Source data

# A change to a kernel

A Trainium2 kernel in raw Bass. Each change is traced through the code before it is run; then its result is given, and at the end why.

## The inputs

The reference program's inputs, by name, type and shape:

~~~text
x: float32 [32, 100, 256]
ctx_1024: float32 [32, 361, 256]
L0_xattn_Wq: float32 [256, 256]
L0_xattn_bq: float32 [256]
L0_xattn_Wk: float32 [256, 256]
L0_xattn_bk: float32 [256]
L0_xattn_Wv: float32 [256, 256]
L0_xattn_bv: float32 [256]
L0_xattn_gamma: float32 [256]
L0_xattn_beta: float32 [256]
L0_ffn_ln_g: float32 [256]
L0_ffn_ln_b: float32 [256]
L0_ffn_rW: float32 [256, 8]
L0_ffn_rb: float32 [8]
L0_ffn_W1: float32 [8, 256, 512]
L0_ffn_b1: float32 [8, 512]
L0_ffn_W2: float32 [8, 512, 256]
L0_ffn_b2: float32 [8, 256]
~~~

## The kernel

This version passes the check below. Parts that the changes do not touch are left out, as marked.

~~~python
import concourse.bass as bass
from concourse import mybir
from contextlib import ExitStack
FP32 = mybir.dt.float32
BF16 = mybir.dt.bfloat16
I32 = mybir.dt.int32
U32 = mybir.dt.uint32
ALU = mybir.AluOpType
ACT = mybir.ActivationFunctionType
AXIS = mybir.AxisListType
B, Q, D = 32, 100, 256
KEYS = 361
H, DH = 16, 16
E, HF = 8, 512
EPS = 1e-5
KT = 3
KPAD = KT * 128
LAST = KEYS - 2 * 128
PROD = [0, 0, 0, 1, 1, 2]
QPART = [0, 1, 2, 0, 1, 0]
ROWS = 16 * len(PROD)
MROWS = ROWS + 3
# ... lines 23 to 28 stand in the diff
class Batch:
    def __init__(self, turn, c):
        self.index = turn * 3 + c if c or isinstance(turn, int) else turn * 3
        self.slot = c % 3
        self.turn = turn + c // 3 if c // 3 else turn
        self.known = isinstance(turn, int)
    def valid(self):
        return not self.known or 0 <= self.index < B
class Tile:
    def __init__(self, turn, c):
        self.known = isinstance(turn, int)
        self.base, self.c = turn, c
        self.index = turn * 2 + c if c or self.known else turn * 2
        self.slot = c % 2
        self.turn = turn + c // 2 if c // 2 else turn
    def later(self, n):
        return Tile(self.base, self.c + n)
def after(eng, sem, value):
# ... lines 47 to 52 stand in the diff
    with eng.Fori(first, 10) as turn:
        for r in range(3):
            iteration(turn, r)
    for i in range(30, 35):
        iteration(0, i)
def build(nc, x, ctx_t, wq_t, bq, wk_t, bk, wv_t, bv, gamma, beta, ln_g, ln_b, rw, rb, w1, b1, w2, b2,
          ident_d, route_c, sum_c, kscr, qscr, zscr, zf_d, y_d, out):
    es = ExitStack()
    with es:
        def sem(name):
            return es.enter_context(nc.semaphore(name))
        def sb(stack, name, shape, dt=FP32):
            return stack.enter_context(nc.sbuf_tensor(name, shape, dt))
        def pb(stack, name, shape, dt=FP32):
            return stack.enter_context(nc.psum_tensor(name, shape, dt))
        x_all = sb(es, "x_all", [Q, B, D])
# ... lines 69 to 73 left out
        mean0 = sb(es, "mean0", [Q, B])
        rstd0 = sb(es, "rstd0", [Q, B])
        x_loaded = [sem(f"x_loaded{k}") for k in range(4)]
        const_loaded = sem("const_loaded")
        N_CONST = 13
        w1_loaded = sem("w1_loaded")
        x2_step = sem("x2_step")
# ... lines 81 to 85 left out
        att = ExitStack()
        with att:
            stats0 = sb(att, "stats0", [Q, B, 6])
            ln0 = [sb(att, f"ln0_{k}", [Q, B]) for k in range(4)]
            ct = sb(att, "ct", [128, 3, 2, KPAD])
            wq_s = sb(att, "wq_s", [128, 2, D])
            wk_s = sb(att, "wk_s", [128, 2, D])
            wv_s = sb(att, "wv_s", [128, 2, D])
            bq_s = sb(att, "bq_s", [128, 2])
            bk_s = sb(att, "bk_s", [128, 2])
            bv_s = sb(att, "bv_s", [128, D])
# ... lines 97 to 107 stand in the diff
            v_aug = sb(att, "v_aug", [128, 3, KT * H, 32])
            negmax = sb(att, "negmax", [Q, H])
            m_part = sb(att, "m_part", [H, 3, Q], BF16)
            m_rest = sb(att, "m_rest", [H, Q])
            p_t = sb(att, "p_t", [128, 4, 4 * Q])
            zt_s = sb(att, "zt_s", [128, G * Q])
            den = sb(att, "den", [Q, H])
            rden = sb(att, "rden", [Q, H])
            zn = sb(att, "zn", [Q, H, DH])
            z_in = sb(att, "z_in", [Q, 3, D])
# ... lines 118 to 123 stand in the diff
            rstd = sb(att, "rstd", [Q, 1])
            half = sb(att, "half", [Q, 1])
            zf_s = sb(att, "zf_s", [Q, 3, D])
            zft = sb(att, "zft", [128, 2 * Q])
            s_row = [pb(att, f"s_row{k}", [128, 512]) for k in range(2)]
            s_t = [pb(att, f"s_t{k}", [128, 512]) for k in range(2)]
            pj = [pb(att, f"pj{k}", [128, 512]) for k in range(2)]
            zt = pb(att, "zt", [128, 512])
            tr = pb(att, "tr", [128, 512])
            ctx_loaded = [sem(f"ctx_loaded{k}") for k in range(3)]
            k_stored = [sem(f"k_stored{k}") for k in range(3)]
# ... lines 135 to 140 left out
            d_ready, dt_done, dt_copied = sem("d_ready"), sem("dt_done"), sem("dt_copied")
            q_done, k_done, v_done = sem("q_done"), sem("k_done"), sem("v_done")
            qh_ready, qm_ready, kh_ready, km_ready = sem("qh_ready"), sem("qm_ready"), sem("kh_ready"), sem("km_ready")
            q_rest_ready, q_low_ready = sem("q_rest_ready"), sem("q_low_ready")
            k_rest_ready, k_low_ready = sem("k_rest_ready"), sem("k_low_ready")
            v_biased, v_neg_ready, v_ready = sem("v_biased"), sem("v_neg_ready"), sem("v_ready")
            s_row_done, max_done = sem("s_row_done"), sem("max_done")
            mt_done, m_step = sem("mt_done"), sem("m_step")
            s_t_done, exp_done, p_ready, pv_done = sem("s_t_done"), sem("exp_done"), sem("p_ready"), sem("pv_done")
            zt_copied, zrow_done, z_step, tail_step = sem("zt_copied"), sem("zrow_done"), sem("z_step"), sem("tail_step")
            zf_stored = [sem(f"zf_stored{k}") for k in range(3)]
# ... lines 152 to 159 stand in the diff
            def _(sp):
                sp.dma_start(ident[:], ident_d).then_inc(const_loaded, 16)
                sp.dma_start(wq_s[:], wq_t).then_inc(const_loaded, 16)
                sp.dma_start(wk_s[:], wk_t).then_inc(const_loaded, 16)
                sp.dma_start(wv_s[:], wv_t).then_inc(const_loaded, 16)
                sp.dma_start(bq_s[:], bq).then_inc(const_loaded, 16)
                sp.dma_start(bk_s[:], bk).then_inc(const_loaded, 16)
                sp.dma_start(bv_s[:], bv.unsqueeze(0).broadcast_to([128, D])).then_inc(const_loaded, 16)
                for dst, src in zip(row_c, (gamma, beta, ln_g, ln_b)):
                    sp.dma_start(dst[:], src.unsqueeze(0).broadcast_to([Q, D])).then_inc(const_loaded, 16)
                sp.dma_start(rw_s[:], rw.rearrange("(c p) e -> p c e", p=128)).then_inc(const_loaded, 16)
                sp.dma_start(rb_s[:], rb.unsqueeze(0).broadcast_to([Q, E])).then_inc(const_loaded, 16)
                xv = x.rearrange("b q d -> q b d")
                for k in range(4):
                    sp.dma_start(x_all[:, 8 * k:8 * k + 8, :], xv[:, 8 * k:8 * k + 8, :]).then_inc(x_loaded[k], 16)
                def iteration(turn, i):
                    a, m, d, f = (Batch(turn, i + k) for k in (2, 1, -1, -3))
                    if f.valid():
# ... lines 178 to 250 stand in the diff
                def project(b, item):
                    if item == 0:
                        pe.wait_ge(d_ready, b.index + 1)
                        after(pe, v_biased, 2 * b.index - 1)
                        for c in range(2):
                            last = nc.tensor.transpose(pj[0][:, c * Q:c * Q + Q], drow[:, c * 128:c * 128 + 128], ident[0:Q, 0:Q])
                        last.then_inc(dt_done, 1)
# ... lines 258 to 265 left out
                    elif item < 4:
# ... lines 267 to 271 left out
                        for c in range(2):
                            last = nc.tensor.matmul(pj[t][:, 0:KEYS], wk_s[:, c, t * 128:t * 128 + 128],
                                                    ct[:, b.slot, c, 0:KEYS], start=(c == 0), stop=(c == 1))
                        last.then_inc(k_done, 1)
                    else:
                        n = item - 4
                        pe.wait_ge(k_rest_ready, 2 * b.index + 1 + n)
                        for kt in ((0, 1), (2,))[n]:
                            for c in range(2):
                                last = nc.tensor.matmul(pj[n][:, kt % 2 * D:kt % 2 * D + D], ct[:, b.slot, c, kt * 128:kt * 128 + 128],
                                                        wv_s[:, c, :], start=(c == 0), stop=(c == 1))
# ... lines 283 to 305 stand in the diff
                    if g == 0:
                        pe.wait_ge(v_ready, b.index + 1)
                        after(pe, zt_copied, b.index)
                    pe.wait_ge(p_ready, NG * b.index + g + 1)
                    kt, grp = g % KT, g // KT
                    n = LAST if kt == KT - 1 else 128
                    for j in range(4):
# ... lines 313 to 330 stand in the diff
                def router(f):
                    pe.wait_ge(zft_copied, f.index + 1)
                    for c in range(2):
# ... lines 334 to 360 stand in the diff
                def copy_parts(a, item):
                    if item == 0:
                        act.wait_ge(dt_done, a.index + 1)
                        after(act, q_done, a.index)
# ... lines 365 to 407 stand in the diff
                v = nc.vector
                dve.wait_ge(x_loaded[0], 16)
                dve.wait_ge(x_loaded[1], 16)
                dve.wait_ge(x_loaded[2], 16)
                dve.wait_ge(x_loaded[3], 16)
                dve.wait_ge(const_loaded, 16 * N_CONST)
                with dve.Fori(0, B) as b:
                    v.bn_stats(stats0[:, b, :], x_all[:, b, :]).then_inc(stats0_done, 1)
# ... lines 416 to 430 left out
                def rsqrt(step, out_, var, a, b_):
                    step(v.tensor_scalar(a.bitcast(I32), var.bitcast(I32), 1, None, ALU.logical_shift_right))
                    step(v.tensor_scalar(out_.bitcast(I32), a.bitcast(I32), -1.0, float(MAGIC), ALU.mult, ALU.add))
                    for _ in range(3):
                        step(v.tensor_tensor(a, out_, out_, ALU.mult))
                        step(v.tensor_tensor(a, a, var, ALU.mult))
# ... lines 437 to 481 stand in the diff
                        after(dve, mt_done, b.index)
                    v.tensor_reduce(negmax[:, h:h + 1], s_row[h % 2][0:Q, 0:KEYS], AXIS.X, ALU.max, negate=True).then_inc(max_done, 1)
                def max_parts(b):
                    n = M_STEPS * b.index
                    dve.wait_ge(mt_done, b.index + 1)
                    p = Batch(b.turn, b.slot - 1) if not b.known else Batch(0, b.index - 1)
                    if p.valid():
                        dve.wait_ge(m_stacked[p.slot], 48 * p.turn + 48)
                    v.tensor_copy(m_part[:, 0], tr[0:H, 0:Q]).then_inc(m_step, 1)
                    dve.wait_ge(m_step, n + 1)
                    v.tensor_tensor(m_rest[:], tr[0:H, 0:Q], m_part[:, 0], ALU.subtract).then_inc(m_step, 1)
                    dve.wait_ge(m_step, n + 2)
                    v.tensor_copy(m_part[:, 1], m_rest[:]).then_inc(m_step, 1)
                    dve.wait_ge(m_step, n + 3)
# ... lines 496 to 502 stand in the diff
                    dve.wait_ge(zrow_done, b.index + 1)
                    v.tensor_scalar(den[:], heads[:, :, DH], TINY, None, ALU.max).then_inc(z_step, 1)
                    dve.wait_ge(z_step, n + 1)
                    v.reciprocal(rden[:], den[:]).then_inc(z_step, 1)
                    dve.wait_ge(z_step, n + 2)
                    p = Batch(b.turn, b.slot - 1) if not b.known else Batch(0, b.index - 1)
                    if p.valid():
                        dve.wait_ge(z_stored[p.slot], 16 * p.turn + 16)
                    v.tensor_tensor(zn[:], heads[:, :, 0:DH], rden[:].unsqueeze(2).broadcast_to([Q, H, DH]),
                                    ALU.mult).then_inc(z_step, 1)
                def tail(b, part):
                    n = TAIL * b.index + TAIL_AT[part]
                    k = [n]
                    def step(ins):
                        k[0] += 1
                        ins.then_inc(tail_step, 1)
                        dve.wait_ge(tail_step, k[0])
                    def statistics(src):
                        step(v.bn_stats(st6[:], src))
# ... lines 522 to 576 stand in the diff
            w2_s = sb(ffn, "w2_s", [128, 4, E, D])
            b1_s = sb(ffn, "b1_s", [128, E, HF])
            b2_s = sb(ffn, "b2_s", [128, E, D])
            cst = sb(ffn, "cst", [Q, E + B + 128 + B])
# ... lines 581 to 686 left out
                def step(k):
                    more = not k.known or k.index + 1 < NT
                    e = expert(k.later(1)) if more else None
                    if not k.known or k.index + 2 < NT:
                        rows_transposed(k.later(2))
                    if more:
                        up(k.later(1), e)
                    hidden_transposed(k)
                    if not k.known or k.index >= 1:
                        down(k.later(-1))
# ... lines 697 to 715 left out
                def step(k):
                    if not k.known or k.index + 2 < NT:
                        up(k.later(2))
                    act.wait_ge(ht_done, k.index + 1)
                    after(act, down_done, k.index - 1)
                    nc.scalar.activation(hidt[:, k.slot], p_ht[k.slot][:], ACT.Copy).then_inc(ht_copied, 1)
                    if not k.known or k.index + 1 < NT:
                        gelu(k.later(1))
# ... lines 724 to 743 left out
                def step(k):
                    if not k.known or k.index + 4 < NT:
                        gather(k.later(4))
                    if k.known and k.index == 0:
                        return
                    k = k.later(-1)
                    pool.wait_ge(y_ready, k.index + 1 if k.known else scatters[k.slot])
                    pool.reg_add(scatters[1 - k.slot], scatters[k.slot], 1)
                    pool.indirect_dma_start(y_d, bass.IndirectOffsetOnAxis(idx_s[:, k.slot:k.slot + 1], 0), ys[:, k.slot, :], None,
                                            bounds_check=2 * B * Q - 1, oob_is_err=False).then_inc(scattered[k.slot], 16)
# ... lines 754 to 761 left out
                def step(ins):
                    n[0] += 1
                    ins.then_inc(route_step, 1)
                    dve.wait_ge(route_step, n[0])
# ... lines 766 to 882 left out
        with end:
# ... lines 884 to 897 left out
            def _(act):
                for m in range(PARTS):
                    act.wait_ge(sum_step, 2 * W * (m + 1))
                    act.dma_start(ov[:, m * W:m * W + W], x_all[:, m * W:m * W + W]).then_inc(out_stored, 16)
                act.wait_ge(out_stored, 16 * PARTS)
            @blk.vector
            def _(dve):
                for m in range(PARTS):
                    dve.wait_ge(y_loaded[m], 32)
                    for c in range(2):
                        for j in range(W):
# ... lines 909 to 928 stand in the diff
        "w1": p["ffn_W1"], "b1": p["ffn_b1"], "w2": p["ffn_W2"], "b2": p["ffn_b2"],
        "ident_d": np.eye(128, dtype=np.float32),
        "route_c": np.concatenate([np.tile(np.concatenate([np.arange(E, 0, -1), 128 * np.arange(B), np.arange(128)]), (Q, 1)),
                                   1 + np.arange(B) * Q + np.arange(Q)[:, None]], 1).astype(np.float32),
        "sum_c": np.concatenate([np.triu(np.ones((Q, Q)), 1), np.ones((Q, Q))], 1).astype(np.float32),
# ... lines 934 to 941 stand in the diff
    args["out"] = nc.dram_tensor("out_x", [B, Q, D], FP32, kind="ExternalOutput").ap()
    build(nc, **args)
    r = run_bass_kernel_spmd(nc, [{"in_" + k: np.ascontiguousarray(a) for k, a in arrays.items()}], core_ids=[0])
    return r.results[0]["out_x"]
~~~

### [Problem details]
Each line of the entries above that includes the string "concatenate" should be copied out.

### [Written response]
        "route_c": np.concatenate([np.tile(np.concatenate([np.arange(E, 0, -1), 128 * np.arange(B), np.arange(128)]), (Q, 1)),
        "sum_c": np.concatenate([np.triu(np.ones((Q, Q)), 1), np.ones((Q, Q))], 1).astype(np.float32),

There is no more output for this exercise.